Cosa manca allo sport da un punto di vista europeo? Come tutti sappiamo, la parola “sport” non è stata prevista nei trattati di Maastricht, venendo inserita solo nel 2009 nei trattati di Lisbona. Non esiste, di conseguenza una specificità attribuibile allo sport: alcuni passi avanti sono stati fatti con la carta di Nizza, che però come è noto non è vincolante.
Di conseguenza le specificità dello sport, a differenza della cultura, non sono state mai prese in considerazione né dal legislatore, né dalla corte europea di giustizia, né dalla politica comunitaria.

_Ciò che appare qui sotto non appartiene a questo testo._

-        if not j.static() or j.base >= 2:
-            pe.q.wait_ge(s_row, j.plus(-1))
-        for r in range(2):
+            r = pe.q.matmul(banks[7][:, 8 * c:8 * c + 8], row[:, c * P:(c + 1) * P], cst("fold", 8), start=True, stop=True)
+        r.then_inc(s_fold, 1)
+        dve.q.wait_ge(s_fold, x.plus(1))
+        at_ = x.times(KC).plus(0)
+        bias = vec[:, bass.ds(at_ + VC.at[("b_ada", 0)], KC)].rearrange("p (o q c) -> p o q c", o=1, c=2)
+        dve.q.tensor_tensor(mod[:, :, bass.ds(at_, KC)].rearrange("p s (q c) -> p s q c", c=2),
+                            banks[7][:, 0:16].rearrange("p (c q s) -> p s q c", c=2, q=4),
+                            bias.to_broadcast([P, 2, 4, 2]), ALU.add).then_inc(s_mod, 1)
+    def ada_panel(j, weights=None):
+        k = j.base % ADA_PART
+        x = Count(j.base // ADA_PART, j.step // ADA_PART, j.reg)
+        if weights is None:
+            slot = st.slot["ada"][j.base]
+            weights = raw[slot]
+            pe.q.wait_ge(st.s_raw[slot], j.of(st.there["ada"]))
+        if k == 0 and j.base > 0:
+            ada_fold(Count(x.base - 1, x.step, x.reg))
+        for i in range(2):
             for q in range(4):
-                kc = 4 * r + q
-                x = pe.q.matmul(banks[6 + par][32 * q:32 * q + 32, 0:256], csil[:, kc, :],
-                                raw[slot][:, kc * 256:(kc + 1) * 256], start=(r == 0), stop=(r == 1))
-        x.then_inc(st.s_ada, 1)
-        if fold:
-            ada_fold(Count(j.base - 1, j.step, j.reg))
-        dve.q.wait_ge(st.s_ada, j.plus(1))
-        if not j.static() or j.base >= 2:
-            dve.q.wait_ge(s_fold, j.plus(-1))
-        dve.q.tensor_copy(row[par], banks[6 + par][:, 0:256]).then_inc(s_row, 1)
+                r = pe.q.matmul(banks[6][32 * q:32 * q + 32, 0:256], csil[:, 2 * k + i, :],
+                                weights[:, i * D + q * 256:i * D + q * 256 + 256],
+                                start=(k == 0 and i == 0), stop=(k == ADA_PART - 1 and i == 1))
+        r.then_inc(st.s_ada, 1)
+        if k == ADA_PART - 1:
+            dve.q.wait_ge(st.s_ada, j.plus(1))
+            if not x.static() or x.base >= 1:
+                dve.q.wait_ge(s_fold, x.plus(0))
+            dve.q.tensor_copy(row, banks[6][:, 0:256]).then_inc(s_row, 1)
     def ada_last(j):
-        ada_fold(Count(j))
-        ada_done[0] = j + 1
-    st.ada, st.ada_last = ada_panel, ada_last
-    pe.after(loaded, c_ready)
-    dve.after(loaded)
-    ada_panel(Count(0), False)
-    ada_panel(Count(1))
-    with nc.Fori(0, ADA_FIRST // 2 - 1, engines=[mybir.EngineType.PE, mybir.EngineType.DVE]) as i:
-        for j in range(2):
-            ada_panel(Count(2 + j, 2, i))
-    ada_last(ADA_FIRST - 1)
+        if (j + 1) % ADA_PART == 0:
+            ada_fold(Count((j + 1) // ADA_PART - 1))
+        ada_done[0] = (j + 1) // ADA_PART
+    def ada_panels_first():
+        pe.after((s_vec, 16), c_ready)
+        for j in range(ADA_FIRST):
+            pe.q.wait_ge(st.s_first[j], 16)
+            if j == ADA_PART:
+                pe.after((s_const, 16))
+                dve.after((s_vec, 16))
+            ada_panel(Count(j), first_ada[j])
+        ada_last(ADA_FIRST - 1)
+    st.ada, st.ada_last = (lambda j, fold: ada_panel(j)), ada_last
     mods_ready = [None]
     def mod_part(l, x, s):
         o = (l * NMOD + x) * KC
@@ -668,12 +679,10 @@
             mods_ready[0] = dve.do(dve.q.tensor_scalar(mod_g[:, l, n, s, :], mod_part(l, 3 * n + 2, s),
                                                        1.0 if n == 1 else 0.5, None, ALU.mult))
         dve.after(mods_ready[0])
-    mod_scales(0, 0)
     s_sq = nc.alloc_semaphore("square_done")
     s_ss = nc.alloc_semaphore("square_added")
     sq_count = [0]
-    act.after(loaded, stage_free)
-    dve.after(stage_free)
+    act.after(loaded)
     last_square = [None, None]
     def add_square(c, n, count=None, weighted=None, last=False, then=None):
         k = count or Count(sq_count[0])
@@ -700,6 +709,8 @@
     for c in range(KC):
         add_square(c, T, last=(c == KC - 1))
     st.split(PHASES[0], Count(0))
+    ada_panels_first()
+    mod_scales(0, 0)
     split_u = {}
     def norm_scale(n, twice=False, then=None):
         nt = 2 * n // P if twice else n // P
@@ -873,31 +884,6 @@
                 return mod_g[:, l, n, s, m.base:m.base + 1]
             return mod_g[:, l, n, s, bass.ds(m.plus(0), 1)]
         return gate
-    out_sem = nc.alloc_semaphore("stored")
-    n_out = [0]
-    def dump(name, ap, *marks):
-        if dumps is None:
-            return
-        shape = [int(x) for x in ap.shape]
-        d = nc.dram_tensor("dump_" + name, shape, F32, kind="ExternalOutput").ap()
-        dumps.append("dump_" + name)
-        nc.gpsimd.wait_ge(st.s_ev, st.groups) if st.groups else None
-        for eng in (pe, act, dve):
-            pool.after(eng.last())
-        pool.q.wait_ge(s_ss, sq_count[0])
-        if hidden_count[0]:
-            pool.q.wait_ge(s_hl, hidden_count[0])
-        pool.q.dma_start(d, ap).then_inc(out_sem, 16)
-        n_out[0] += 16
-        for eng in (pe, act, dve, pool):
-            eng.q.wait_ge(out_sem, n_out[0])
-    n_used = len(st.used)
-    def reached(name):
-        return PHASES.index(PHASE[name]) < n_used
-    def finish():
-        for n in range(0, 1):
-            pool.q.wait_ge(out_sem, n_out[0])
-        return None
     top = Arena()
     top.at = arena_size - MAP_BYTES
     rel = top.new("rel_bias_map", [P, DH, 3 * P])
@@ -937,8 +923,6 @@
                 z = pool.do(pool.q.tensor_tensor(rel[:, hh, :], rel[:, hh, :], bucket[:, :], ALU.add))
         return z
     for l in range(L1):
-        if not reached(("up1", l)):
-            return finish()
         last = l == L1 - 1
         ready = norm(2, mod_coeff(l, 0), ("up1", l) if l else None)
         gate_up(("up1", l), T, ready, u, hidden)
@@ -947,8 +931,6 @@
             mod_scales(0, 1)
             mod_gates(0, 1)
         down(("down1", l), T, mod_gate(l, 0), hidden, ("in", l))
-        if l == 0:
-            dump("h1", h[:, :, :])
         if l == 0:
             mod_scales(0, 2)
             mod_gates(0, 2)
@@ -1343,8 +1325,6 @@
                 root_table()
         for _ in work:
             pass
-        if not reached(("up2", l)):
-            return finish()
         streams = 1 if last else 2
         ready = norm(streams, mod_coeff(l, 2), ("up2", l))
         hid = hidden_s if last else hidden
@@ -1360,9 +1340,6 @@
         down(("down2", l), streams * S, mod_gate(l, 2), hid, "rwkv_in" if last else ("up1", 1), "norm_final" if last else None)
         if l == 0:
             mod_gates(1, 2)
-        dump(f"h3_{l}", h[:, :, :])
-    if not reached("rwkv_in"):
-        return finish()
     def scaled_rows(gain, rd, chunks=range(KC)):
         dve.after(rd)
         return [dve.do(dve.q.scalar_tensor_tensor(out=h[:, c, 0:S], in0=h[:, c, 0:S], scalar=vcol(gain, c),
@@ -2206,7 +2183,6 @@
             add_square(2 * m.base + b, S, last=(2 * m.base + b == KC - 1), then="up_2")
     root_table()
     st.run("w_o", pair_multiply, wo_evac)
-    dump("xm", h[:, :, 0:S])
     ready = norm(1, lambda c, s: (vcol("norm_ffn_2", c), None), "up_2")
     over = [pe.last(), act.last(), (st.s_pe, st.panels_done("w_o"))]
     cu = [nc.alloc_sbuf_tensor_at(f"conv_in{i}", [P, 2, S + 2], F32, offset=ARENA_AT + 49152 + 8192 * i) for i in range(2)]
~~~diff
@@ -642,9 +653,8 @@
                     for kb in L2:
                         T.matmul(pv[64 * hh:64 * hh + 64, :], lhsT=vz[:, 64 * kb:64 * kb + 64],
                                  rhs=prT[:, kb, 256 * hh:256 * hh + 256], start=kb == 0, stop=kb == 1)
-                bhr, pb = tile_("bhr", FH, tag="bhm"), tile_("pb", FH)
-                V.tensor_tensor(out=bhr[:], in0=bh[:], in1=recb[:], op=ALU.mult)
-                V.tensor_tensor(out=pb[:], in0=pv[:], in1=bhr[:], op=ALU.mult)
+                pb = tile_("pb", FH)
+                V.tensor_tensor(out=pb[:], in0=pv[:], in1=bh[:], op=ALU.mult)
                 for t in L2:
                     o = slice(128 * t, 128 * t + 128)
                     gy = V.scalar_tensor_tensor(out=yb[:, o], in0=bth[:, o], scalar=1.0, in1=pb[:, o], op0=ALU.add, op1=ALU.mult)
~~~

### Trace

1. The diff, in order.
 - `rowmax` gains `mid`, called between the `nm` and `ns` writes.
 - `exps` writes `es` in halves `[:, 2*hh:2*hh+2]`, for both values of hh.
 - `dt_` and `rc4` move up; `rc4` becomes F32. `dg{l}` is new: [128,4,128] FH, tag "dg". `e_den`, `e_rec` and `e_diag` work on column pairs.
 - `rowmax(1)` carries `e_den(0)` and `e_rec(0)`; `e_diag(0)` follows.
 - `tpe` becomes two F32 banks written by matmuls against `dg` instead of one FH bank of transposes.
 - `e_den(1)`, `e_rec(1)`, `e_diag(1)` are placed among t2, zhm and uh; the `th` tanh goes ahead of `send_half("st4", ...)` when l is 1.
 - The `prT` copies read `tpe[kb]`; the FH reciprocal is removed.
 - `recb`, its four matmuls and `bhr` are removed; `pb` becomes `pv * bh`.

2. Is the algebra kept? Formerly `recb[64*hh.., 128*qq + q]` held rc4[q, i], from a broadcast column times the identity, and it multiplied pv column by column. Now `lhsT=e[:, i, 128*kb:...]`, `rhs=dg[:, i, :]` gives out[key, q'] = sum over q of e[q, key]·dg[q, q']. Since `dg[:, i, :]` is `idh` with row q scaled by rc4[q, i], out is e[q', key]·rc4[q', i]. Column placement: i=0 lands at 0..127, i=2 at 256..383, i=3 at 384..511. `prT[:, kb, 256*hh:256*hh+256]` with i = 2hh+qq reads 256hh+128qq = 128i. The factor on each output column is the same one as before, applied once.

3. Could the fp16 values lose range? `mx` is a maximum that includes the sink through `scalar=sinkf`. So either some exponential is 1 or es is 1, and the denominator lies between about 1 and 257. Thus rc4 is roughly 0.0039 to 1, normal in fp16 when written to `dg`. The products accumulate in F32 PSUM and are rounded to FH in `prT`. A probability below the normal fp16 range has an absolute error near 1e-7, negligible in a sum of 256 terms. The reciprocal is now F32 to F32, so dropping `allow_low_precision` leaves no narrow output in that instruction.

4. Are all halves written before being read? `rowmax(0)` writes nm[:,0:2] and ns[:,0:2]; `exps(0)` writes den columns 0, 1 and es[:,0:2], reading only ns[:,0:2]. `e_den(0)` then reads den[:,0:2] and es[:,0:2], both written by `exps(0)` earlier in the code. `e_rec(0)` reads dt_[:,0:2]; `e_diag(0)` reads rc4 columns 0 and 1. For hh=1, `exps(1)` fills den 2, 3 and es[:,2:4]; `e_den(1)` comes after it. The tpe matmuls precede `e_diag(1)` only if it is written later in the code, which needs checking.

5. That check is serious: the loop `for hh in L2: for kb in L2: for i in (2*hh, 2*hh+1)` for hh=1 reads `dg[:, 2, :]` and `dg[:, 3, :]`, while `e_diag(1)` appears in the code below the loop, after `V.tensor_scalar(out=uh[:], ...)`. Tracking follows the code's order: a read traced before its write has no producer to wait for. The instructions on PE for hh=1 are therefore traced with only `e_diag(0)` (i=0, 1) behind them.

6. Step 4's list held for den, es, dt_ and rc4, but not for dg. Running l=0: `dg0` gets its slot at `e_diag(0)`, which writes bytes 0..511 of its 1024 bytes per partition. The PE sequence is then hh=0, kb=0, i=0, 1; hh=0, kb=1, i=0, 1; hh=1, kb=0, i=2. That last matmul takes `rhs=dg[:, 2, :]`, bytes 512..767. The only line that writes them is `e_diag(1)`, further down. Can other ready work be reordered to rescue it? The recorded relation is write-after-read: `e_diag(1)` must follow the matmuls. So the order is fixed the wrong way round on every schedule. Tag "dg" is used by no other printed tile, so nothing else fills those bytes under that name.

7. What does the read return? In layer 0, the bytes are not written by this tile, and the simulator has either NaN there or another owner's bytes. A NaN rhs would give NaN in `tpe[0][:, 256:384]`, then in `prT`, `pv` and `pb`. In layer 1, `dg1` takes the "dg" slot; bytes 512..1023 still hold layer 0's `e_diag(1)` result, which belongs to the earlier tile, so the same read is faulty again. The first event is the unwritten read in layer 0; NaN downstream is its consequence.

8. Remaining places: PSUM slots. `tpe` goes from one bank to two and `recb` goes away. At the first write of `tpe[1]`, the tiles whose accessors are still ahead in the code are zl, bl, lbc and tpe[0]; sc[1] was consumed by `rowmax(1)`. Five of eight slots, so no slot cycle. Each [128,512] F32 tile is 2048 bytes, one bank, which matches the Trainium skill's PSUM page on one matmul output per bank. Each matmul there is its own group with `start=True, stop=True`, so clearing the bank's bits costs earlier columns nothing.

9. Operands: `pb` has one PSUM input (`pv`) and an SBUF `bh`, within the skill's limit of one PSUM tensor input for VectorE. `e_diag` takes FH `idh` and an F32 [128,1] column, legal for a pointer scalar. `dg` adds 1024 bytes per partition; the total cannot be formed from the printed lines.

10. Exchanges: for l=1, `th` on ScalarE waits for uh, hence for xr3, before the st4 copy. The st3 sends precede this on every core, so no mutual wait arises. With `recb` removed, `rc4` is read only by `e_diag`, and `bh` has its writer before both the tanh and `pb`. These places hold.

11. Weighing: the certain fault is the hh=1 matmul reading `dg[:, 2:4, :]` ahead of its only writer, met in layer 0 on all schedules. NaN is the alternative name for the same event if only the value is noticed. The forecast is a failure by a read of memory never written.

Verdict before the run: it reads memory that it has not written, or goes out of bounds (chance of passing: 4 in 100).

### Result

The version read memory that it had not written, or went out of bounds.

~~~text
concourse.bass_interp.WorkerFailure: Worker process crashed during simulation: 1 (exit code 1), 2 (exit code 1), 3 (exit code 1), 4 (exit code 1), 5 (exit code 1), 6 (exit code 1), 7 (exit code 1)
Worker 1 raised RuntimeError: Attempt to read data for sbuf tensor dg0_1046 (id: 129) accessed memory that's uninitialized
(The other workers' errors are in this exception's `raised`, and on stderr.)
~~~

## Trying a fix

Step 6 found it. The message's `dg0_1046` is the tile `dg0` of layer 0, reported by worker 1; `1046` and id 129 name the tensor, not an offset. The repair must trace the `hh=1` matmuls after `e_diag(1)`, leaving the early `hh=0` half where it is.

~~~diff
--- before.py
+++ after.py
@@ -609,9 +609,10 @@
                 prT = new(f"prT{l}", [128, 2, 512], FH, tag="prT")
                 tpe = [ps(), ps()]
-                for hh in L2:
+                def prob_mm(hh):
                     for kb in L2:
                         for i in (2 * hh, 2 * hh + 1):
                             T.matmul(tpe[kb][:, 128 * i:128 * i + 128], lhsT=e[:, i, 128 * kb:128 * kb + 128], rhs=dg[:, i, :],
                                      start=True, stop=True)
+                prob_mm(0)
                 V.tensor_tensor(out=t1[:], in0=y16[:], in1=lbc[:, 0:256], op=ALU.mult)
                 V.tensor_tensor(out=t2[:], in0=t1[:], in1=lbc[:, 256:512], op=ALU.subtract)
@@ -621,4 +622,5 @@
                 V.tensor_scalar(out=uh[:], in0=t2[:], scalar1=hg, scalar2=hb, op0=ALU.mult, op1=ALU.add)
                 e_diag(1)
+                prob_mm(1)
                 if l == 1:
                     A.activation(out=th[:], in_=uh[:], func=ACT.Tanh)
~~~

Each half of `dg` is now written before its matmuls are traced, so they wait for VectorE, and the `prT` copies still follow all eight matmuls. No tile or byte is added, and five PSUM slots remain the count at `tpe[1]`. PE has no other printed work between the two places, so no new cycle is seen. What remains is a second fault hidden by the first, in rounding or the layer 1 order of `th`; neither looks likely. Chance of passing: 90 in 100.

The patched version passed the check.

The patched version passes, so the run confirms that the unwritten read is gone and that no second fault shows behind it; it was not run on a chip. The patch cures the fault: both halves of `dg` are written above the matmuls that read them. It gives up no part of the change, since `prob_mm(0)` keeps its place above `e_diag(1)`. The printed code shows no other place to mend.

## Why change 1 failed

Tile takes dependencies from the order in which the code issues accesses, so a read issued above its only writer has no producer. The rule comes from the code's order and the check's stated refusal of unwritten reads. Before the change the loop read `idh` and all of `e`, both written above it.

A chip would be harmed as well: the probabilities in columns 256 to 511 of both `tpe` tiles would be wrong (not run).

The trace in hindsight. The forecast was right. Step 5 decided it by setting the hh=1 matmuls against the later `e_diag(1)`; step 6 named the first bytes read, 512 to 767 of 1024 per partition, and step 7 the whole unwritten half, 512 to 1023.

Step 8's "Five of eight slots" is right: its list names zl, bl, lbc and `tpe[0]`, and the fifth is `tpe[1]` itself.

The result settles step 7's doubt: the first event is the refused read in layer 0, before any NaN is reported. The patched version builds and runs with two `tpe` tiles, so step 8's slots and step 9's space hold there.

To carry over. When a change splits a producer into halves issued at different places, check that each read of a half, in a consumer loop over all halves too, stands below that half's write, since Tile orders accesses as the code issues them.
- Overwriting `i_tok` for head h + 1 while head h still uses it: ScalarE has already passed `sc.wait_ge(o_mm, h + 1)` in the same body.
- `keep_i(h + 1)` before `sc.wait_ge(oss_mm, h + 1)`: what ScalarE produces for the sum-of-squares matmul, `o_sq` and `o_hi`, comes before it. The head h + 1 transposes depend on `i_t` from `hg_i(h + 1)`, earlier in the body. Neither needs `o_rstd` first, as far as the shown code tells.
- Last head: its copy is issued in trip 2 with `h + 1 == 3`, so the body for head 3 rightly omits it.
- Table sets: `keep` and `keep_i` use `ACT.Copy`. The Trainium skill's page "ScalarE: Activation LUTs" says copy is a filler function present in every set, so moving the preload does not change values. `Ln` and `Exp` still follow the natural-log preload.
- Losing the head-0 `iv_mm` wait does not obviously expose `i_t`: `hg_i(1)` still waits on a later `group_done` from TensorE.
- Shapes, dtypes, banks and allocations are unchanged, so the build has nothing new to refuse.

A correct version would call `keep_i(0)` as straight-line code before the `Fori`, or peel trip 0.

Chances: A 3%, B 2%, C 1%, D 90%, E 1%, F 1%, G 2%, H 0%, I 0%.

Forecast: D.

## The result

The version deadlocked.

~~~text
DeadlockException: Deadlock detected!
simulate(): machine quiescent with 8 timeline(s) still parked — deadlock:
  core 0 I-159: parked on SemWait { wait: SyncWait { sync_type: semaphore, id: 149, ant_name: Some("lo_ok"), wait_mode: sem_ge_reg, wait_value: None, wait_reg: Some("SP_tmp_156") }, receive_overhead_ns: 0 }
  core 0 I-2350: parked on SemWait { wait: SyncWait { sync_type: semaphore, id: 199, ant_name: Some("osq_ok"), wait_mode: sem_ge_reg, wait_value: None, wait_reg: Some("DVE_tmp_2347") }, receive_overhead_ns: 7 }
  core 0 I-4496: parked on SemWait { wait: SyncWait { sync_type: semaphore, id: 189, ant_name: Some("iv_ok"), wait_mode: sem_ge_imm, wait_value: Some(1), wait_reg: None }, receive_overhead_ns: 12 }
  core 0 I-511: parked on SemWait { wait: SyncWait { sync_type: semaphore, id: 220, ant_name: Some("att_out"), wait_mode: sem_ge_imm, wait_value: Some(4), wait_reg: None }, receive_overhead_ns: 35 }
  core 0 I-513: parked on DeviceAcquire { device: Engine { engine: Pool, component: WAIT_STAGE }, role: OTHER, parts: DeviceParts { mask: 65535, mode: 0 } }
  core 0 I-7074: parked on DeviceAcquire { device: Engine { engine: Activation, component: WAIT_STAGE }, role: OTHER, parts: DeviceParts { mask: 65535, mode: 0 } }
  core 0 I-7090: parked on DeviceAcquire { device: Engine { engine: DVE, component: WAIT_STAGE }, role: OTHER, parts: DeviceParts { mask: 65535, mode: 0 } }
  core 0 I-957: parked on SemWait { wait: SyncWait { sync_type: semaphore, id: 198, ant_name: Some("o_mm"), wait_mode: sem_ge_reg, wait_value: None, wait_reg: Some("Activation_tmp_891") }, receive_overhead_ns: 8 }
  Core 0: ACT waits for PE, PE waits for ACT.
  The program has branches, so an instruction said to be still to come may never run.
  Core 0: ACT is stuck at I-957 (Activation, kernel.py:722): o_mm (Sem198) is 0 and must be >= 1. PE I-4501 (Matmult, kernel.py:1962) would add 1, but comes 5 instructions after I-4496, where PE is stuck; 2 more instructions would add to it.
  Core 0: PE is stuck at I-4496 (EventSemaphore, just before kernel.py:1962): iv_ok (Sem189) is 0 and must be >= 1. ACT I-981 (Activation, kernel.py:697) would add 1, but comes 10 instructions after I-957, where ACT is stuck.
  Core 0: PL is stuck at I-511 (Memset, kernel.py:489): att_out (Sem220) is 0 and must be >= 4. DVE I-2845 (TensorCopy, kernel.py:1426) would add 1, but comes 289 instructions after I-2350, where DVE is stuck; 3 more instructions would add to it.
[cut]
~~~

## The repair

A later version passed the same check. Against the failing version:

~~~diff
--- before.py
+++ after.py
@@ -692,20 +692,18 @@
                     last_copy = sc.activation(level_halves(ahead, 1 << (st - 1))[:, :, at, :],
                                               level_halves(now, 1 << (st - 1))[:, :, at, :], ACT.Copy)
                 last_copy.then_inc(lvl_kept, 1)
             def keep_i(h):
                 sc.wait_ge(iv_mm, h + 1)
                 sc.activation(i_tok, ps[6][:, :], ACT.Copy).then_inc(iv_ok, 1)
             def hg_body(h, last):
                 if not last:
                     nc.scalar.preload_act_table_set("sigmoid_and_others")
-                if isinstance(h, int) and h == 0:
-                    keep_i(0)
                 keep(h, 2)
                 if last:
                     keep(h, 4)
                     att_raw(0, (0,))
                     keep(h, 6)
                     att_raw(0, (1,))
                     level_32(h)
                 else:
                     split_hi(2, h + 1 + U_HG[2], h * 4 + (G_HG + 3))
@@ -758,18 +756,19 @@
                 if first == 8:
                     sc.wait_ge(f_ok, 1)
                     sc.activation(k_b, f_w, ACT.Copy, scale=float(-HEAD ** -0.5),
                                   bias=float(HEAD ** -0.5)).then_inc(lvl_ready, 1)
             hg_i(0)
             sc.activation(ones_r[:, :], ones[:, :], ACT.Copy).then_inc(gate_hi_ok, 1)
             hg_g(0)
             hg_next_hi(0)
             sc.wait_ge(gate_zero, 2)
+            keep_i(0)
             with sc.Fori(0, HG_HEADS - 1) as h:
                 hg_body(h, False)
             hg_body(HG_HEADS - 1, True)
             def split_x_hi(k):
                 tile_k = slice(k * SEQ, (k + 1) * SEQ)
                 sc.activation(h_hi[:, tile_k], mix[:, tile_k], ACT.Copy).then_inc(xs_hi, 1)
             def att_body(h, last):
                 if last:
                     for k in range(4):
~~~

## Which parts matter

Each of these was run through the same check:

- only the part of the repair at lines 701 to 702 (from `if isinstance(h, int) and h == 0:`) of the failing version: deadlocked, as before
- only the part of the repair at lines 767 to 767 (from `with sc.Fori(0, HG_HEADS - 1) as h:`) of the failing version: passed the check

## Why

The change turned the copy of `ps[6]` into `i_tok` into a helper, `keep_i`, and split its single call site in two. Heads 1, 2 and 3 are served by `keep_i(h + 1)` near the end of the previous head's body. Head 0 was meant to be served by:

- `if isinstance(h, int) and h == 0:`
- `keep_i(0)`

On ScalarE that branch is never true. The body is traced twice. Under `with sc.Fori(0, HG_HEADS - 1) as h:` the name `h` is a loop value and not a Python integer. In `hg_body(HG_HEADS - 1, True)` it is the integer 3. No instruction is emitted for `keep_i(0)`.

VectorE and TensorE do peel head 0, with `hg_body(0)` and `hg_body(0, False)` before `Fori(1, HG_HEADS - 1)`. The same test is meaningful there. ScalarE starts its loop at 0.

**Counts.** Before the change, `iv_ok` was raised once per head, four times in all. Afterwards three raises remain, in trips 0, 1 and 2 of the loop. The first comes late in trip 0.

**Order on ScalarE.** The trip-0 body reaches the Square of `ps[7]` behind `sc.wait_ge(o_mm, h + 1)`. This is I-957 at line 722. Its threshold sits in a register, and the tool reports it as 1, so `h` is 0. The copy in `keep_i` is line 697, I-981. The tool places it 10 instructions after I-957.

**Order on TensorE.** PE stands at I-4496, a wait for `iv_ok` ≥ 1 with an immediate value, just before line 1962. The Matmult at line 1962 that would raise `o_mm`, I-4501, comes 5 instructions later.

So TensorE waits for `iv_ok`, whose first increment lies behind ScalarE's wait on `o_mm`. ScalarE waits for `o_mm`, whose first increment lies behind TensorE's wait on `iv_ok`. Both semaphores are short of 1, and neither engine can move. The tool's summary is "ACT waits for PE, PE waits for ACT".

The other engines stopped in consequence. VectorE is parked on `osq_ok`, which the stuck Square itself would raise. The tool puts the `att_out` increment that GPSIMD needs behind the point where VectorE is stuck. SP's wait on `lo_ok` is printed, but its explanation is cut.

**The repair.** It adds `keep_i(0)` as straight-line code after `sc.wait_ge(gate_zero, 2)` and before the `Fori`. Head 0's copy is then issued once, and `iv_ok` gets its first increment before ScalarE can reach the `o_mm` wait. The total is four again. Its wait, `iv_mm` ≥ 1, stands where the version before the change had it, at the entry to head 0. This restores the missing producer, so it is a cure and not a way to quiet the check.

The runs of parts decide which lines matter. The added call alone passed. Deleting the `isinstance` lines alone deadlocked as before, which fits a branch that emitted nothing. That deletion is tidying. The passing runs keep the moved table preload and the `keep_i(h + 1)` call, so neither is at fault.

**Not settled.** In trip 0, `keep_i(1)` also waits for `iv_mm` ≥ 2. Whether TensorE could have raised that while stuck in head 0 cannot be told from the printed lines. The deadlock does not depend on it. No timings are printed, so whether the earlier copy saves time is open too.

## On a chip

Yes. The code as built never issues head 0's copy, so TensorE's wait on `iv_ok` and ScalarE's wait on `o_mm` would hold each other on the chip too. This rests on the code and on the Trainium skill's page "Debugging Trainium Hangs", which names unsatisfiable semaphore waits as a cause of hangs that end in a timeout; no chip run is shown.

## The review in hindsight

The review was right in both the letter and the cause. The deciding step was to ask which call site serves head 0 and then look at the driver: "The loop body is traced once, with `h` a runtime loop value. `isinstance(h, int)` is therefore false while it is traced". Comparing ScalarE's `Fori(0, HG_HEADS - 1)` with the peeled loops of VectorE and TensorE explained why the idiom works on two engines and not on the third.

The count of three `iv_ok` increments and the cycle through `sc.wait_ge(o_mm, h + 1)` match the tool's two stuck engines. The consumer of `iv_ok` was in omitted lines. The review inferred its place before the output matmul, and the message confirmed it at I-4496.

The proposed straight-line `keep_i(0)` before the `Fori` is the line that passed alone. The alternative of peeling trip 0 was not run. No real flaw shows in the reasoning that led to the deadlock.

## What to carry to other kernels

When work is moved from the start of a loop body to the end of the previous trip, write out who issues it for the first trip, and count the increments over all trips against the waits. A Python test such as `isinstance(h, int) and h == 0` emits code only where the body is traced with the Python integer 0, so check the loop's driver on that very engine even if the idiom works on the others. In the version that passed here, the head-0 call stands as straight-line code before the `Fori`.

È un rapporto complesso quello tra sport e unione europea: in quei casi in cui Bruxelles ha scelto di intervenire in ambito sportivo, spesso si è trattato di “interventi a gamba tesa”.

Penso alla ormai celebre legge Bosman, che ha creato non pochi problemi. La Bosman infatti non ha tenuto in alcun conto la peculiarità della figura dell’atleta rispetto alla generica categoria dei lavoratori subordinati, con conseguenze spesso significative. I club hanno, infatti, decurtato notevolmente gli investimenti in favore dei vivai giovanili, trovando più conveniente tesserare atleti già affermati, provenienti dai paesi comunitari piuttosto che impegnare fondi per allevare i giovani atleti;

Vengo alle conclusioni. Come possiamo migliorare la governance sportiva, e come possiamo ottenere una sempre migliore cooperazione tra istituzioni sportive e istituzioni europee?
Occorre rendersi conto di una cosa: lo sport non è solo mercato, e non è solo intrecci economici. È una realtà molto più complessa, che attiene al buon vivere e una cultura di rispetto reciproco, come spiegavo all’inizio. Di conseguenza, merita una sfera di specificità che l’unione europea deve riconoscergli. È su questo terreno, a mio avviso, che si può creare un rapporto virtuoso tra le varie istituzioni.
Lo sport è un elemento troppo importante per essere dimenticato o trascurato. Attraverso lo sport abbiamo combattuto ogni discriminazione, abbiamo avviato la diplomazia (penso alla diplomazia del ping-pong tra Cina e Stati Uniti), abbiamo emancipato migliaia di donne. Dobbiamo fare qualsiasi cosa affinché sullo sport ci sia un terreno di incontro e non di scontro: lo sport unisce, non divide. Cerchiamo di ricordarcelo.